(23)第2/2段
张川成只好极其不情愿地挪进注射室。好吧,又是一位短发护士,或许是高烧的缘故,张川成竟然觉得这个护士和当年的那位长得——差不多。
当然,她的技术没有那么差,冰凉的酒精触及臀部的那瞬间,张川成的所有疼痛再一次袭来,当然,这一声惨叫,让护士不得不停止了正准备扎下去的注射器。
林许许在门外小声的问:“这么疼吗?打完了吗?”
“根本没有。”护士冰冷的声音在身后传来,“你是第一次打针吗?”声音里带着双倍的好奇和讽刺。
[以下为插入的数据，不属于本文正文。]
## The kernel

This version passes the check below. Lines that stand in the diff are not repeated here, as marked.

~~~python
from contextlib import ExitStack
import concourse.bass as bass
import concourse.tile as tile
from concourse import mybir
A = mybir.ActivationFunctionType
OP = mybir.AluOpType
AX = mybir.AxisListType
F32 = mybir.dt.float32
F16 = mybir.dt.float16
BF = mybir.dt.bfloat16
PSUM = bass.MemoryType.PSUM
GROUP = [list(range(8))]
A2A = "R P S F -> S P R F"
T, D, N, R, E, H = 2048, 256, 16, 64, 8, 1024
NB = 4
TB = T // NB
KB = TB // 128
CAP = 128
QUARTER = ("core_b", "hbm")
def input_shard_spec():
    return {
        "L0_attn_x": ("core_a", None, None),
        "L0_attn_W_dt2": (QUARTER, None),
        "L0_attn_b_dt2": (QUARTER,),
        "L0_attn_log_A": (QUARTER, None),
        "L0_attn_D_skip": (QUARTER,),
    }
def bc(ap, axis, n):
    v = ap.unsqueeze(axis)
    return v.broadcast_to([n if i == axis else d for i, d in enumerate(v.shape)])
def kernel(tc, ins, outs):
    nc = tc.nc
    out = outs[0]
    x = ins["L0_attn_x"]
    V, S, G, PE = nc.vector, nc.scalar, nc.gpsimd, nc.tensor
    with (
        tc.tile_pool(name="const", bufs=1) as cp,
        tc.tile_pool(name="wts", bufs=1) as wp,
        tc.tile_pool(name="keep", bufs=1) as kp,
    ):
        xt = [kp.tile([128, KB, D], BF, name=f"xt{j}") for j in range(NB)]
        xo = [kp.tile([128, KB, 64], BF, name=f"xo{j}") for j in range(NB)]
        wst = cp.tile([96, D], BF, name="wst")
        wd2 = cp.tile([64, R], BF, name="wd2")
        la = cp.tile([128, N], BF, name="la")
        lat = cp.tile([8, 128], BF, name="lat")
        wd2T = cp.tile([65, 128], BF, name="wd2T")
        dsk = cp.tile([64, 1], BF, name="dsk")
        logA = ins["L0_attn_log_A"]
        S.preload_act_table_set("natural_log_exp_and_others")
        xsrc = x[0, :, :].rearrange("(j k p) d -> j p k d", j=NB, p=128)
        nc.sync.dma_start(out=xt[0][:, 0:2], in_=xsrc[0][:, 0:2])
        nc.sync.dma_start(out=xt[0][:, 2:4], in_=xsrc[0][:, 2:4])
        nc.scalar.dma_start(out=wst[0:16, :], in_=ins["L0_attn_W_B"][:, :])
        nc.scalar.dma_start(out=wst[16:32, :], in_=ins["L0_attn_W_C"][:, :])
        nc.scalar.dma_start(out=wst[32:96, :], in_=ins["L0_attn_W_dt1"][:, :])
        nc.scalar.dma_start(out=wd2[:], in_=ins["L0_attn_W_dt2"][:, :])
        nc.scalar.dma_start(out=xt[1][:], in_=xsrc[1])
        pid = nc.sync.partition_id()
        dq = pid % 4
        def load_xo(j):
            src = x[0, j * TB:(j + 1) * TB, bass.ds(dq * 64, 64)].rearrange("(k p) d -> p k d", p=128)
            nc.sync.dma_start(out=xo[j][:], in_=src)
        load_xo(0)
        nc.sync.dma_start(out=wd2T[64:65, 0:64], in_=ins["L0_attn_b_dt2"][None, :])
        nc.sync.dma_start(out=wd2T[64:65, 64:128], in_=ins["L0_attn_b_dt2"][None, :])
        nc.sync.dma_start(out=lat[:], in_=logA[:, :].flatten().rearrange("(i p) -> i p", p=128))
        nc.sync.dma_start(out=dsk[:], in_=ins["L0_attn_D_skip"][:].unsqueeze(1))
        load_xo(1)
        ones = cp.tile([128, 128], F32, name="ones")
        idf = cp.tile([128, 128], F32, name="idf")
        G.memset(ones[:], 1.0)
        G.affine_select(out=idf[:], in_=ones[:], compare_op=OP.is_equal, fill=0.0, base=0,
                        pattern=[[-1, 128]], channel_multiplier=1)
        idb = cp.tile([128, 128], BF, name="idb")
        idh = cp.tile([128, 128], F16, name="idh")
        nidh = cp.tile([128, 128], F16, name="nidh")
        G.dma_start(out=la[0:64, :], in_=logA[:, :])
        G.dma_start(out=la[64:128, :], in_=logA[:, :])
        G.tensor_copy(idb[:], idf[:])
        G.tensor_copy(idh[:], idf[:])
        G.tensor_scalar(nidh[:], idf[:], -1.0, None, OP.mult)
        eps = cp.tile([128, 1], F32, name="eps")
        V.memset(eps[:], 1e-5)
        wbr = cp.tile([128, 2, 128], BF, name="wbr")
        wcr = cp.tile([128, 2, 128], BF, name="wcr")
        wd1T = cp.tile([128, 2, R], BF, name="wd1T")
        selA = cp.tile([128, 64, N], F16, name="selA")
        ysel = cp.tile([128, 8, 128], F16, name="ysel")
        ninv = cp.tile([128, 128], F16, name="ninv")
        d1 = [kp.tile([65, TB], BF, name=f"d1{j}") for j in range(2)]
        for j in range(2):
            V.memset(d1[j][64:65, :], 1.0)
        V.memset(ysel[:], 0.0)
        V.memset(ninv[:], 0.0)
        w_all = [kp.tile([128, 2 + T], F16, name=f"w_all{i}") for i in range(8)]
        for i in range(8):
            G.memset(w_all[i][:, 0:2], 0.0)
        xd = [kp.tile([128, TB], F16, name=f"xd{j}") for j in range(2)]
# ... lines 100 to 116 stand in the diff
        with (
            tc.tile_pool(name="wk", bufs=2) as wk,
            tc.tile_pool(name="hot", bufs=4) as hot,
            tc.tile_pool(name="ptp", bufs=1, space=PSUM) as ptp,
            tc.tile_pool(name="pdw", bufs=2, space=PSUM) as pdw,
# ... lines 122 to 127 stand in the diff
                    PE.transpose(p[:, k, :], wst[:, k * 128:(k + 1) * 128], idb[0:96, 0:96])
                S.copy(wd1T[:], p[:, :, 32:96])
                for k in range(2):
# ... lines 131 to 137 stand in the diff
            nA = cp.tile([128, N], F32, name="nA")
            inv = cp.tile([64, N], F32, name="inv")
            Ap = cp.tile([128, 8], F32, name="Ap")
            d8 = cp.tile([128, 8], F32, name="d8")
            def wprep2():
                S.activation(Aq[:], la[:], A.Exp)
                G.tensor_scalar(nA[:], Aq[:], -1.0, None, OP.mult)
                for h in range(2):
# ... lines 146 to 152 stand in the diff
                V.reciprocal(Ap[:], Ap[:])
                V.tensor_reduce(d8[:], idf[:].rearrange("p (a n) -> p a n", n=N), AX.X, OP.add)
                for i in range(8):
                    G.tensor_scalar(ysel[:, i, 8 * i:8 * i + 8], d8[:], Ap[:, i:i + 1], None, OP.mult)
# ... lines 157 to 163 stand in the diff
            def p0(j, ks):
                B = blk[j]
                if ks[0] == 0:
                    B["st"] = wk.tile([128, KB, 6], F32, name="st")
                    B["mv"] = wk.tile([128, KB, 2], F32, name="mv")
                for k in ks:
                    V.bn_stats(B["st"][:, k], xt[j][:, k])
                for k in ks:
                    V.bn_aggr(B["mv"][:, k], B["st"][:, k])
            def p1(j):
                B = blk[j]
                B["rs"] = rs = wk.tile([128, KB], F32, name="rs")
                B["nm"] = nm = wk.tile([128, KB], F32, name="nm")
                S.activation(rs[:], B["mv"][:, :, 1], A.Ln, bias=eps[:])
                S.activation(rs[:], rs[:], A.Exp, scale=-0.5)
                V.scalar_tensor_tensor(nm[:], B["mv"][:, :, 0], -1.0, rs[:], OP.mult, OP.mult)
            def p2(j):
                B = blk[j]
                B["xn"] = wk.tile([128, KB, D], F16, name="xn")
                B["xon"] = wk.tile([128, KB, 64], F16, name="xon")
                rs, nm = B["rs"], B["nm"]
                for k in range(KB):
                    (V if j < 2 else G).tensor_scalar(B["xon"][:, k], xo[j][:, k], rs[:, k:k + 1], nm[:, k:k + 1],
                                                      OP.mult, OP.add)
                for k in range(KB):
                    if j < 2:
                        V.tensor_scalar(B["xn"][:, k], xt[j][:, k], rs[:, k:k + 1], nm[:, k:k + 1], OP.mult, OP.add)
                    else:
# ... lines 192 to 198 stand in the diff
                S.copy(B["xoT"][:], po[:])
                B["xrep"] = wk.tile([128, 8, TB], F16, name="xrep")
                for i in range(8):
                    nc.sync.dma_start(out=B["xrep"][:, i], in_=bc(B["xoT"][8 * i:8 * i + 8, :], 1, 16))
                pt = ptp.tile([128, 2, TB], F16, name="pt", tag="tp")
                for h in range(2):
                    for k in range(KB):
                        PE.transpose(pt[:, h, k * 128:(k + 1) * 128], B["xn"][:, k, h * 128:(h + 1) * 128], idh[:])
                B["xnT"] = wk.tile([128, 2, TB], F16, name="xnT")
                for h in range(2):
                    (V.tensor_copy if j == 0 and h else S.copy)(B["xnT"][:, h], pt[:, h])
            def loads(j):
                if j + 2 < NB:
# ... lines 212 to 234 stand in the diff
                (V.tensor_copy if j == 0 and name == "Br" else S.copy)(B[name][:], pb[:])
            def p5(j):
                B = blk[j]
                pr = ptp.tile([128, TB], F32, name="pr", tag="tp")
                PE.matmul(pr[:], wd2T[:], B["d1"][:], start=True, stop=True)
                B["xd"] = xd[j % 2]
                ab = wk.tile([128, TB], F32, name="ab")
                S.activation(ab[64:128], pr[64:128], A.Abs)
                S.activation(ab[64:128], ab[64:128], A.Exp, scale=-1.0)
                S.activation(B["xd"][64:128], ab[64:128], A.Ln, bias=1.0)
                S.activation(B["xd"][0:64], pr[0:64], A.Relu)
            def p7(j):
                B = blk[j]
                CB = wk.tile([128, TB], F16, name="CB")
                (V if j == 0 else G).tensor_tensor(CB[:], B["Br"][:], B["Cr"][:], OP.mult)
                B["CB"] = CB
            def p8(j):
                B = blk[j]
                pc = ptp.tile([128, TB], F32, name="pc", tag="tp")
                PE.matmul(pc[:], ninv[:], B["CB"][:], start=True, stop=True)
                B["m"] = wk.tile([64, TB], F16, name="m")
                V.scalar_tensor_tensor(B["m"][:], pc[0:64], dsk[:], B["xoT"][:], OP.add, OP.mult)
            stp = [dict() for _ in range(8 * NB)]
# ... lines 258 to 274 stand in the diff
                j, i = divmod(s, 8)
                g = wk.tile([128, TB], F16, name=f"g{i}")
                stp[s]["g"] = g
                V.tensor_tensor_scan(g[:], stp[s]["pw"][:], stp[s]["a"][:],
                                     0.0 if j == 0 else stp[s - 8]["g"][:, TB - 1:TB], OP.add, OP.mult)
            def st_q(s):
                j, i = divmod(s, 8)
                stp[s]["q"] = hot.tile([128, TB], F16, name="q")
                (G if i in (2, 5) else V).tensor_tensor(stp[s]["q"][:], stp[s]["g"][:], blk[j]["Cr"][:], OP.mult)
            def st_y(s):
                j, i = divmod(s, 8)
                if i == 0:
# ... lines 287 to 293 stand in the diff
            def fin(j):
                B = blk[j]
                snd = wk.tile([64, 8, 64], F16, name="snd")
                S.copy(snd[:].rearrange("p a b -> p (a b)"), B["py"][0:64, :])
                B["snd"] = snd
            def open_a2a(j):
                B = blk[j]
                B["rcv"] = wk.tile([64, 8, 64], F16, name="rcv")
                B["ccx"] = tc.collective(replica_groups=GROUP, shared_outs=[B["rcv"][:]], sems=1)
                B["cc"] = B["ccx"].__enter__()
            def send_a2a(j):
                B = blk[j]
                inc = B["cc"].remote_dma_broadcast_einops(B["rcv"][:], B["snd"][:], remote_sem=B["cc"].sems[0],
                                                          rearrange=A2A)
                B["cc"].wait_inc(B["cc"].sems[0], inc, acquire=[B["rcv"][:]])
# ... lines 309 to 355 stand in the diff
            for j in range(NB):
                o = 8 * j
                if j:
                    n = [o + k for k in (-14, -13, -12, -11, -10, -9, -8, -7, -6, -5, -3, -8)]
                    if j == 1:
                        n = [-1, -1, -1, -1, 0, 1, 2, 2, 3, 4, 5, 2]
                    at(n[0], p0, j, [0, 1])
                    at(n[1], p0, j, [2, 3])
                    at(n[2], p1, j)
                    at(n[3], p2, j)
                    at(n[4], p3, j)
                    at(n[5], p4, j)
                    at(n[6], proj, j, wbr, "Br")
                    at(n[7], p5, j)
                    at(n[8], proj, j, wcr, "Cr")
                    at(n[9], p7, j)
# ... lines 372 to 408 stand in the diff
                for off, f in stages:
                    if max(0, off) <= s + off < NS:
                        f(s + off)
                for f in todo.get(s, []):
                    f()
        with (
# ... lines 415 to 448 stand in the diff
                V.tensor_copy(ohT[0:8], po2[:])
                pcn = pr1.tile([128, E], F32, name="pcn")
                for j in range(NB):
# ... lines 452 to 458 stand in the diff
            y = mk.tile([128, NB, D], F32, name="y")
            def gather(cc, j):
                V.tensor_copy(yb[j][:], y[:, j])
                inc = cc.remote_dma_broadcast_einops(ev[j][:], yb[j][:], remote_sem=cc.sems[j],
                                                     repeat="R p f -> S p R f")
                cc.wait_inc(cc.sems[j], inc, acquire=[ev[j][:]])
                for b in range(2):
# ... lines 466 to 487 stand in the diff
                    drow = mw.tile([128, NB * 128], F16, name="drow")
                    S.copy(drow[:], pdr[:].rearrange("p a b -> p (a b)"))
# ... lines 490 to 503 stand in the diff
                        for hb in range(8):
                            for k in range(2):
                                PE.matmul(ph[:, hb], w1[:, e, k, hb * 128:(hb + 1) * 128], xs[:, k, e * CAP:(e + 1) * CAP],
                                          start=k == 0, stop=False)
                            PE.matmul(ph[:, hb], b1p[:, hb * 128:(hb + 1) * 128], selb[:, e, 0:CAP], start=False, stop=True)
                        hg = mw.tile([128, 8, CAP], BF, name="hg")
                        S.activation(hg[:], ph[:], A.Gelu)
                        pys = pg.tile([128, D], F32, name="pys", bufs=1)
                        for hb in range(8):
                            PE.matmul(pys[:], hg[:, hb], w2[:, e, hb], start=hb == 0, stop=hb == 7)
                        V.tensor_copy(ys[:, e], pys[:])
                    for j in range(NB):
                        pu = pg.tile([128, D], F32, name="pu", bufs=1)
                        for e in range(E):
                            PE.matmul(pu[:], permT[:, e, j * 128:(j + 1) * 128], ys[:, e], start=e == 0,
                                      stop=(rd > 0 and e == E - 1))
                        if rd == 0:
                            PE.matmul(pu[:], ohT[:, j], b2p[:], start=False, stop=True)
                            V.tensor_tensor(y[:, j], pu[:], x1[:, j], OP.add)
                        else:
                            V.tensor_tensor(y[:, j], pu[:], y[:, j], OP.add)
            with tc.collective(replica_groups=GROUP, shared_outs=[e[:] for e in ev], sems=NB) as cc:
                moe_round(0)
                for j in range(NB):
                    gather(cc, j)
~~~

“如果我没记错的话,应该是一百一十五次。”张川成心里这样回答,眉头紧锁,“我只是……注射恐惧症。”
“并没有这种症状先生。”护士显然很年轻,乐意在张川成面前展现一些医学知识储备,“从某种意义上说,现在年轻人讲的什么密集恐惧症,幽闭恐惧症都不算病症。”
她再度拿起酒精棉擦拭张川成的皮肤,张川成的惨叫再度原版放送一次。
“你可以吗?先生?”护士的忍耐达到了一定的极限,张川成想。
“要不你进来陪他一下。”护士打开门自作主张地跟林许许说。
“哦,不。”张川成必须拒绝,这真是一件丢脸的事情。如果现在张川成手边还有忘掉记忆的药丸,张川成一定毫不犹豫的大口吞下,因为张川成,一个二十五岁的冷静青年,竟然因为肌肉注射需要一个女孩子来陪。
而此刻,她已经蹲在了诊疗台前,眼睛有力的看着张川成说:“乖,不疼,一下的事。”眉梢眼角全是笑意,而后,林许许做着鬼脸按住了张川成的手,迅速向护士做了一个手势。
来不及惨叫,枕头戳进批复后并从后背传输到全身。看着林许许的笑脸,终于还是没忍住这声惨叫。
如果可以分拣记忆,它一定需要即刻销毁。
走出门的时候,张川成竭力保证自己有个良好的姿势,显然,真实和记忆双重的疼痛,依然让张川成看起来像一个超级白痴。
林许许边笑边扶住张川成:“救孩子那么有力,打个针跟被傻了一样。”
“有个请求。”
“说。”
“打针的事,请当成秘密。”
“哈哈哈……尽量。”
张川成苦笑着,却也无法反驳。超忆症带给他的困难已经开始显现,即便现在张川成的心中,除了羞赧,还有林许许陪伴的喜悦。
当然,在回去七拐八拐几乎迷路的时候,张川成奇怪的脑袋迅速帮他们找到了方向。
林许许叹为观止,表示:“张川成,你在某些方面还是挺像个男人的。”
“本来就是啊。”张川成说,发烧好像好了大半。
张川成有一个秘密,呃,现在变成了三个。